MAXXI, OH CARO

di - 2 Settembre 2010
Con
un costo di costruzione al mq di 7.500 euro (per il Macro di Odile Decq sono bastati 2.500 euro) ci saremmo aspettati le
scintille dal museo di via Guido Reni. E invece è bastato un giro alla vernice
per restare disorientati dal contrasto tra l’avvincente autoreferenzialità
degli spazi di Zaha Hadid e le
incertezze di un progetto culturale che li vivificasse.

La
prima delusione deriva dalle due mostre forti: Gino De Dominicis e Luigi Moretti. Personaggi certamente importanti nel nostro clima culturale, ma che
poco hanno a che vedere con un museo “dedicato”, a quanto dice la brochure di presentazione, “alla
creatività contemporanea
”. Certo, si
dirà: senza conoscere il passato non si può comprendere il presente. Ma allora
perché non Michelangelo o Le Corbusier,
tanto per fare due nomi di titani con i quali continuiamo a confrontarci? No,
il problema non era storico, ma burocratico: se si fosse scelta la
contemporaneità, analizzando un protagonista, un movimento o semplicemente dei
problemi, ci sarebbero state polemiche a non finire. Sarebbero emerse le
contraddizioni di una Fondazione che mette insieme funzionari di
Soprintendenza, Sgarbi e Zecchi. E allora si è preferito optare su nomi
rispetto ai quali nessuno avrebbe potuto dire alcunché. De Dominicis e Moretti.
Bravi? Bravi. Italiani? Italiani. Aperti al nuovo? Aperti al nuovo. Riferimenti
per le nuove generazioni? Riferimenti per le nuove generazioni.


Non
entro nel merito delle mostre, non imperdibili. Vorrei solo far notare la
fantasia nella scelta dei curatori: Achille Bonito Oliva per De Dominicis e
Bruno Reichlin e Maristella Casciato per Moretti. I due ultimi meno noti, ma
non giovani e conosciuti dagli addetti ai lavori per non essersi
contraddistinti per apertura al contemporaneo. Vi è poi la mostra Spazio. Un pasticcio interdisciplinare a cominciare dal
titolo, una parola tanto generica da mettere d’accordo arte e architettura e
far parure con Moretti che, com’è
noto, aveva usato il termine come titolo per una bella quanto sfortunata
rivista.
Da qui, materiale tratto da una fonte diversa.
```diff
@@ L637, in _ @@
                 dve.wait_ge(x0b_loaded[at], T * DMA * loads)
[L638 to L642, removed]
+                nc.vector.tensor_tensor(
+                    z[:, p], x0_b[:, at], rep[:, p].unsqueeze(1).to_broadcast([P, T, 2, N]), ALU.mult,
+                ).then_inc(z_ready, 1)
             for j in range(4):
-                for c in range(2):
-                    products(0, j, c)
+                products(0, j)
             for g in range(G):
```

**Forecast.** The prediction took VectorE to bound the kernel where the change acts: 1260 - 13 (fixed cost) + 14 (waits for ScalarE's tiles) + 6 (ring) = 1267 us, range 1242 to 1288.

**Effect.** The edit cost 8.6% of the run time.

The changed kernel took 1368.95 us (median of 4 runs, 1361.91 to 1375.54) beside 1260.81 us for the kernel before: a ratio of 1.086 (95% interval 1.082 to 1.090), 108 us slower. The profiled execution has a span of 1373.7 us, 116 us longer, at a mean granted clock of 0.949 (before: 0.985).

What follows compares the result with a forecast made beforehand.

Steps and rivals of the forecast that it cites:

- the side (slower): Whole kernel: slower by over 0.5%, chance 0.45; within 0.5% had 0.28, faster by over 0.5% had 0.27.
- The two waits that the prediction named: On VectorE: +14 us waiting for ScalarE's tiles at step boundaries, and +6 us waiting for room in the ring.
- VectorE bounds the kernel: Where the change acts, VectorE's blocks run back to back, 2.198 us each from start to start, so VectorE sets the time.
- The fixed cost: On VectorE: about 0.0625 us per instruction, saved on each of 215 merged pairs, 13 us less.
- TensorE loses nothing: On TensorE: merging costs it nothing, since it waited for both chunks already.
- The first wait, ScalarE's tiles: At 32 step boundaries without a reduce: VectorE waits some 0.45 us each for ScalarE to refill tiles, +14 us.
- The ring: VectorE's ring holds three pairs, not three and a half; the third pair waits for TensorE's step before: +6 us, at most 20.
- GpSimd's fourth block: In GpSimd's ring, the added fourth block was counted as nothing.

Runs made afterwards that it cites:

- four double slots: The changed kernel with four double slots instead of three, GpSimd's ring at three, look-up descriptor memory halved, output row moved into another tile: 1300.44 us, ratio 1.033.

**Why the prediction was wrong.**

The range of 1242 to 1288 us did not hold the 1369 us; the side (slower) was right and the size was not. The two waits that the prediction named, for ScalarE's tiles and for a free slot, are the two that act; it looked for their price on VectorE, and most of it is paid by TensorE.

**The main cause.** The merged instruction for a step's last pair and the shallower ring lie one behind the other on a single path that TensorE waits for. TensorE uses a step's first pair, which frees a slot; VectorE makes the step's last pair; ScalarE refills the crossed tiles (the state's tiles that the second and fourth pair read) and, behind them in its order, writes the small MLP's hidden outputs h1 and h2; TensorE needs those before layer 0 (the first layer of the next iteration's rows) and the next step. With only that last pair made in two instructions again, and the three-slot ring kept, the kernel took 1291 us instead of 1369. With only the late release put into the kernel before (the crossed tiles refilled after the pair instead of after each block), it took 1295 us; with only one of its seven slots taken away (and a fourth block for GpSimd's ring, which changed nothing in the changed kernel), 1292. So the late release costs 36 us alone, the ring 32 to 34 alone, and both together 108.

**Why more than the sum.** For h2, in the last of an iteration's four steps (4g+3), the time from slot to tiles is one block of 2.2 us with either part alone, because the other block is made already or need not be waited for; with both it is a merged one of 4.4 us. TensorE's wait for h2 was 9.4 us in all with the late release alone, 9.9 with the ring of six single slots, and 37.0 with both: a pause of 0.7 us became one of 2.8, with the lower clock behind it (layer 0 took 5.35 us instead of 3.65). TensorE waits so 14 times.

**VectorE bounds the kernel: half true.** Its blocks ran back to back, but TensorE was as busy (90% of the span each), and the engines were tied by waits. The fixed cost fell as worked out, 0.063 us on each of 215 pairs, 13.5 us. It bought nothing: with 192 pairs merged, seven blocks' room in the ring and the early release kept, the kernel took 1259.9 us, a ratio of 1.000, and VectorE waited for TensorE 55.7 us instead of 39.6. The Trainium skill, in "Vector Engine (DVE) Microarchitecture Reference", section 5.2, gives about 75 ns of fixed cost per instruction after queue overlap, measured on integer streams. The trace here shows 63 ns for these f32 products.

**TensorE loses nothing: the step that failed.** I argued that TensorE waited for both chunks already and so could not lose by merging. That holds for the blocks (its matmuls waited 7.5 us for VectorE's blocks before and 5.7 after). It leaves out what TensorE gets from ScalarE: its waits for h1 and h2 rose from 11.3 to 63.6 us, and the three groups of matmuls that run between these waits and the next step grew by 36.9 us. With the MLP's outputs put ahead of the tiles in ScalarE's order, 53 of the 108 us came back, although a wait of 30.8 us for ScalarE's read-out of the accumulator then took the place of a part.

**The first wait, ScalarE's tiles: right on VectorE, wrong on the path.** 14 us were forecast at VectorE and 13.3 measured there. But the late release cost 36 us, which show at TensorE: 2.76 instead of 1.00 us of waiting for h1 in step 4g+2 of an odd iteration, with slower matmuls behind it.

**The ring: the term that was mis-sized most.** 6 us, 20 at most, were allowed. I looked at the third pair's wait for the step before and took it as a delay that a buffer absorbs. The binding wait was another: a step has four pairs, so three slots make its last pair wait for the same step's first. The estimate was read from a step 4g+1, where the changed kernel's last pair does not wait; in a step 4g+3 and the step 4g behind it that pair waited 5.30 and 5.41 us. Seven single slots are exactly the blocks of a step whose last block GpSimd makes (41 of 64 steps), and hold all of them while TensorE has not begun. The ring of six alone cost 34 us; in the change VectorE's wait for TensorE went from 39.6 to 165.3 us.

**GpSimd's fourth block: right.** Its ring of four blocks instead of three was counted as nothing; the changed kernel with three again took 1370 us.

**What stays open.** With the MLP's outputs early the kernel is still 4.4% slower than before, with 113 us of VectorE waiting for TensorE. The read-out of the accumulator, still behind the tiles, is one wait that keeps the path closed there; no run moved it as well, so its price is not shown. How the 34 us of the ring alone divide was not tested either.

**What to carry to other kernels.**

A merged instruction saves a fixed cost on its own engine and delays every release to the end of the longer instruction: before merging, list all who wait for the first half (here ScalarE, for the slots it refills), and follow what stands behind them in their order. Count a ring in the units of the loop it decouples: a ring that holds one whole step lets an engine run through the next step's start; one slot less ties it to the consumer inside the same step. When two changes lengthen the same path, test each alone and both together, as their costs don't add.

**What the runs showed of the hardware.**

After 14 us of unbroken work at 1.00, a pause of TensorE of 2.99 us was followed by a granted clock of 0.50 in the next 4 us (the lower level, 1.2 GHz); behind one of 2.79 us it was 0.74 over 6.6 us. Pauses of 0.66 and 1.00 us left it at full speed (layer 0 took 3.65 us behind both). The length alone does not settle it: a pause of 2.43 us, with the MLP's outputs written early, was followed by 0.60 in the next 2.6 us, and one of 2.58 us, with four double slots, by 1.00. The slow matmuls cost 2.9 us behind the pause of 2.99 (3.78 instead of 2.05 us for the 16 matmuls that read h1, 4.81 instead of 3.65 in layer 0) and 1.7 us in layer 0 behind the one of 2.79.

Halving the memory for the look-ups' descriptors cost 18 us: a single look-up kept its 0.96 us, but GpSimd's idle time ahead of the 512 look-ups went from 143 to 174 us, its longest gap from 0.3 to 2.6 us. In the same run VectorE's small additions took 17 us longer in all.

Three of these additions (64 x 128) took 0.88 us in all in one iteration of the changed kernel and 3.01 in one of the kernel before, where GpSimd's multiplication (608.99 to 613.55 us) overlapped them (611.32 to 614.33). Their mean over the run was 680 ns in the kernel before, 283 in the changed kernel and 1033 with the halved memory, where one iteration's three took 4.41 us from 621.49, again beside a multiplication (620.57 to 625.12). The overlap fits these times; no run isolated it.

Perché un titolo così generico? Perché era una parola valigia per
tutte le opere della collezione del Maxxi, e quando non si sa a che santo
votarsi perché manca un filo conduttore, il titolo non può che essere vago. Ma
se ciò è tollerabile per eventi minori organizzati da strutture di poco peso,
non lo può essere per mostre che hanno avuto oltre dieci anni per essere
preparate e per un’istituzione che vuole essere un riferimento nel panorama
nazionale e internazionale. Inutile aggiungere che quando manca un’idea di
fondo, ogni articolazione è artificiosa e alla fine un po’ ridicola. Come lo
sono, infatti, le quattro sottosezioni il cui titolo, per genericità e
pretenziosità, ricorda i discorsi delle famose vignette di Tutti da Fulvia
il sabato sera
: “Naturale
artificiale”, “Dal corpo alla città”, “Mappe del reale”, “La scena e
l’immaginario”.


In
questa mostra di pezzi presi dalla collezione, mancavano infine le opere degli
architetti. Una grave eventualità in quanto si correva il rischio di lasciare
da solo Moretti, l’autore della palestra del Duce. Da qui l’idea di aprirsi al
presente e di chiamare dieci progettisti a realizzare un intervento site
specific, da esporsi insieme alle altre opere d’arte. Un’operazione
culturalmente azzardata, perché mettere assieme arte e architettura può essere
fonte di gravi ambiguità. E che avrebbe avuto senso a condizione che la mostra
fosse nata da un forte progetto culturale e tutti gli architetti fossero stati
scelti tra quelli in grado di lavorare sul terreno di confine. Le due
condizioni non sono state rispettate. Un caso per tutti è quello di Cino
Zucchi
che, tolto dalla sua
dimensione professionale di qualità e di tutto rispetto, si è mostrato, e non
poteva essere altrimenti, un perfetto dilettante nel campo dell’installazione.
Inoltre, anche quando le opere, come nel caso di Diller e Scofidio, sono interessanti o, come nel caso di Teddy Cruz, cariche di valenze politiche, si perdono all’interno
della kermesse, apparendo esercizi di stile privi di specificità
architettonica. Se ne devono essere accorti gli organizzatori, che hanno
pensato di integrare le dieci installazioni disperse tra le varie sale con una
parete di 40 metri, dal titolo Geografie Italiane, opera di Studio Azzurro. Uno schermo tanto grande da non passare inosservato,
ma non tale da catturare lo spazio. Segno di un’evidente sconfitta nella lotta
di sumo con la struttura della quasi imbattibile Hadid.


Nella
presentazione delle mostre il presidente Baldi e il ministro Bondi sostenevano
all’unisono che il Maxxi è stato opera congiunta di sei governi, di destra e di
sinistra. Risultato di uno sforzo bipartisan di cui dovremmo andare orgogliosi.
Si sono dimenticati di aggiungere che il miracolo è avvenuto nell’inefficienza
dei tempi e nello spreco dissennato di risorse. Purtroppo, dopo
l’inaugurazione, il quadro sembra peggiorare: occorre, infatti, aggiungere una
certa mancanza di prospettiva culturale e una scarsa capacità di scelta. Rimedi
possibili? Coinvolgere curatori di statura internazionale, possibilmente
stranieri e con esperienza in importanti istituzioni oppure italiani, di
talento e giovanissimi, dotati di intelligenza e potere sufficiente per
scavalcare le miserie della politica culturale local-ministeriale.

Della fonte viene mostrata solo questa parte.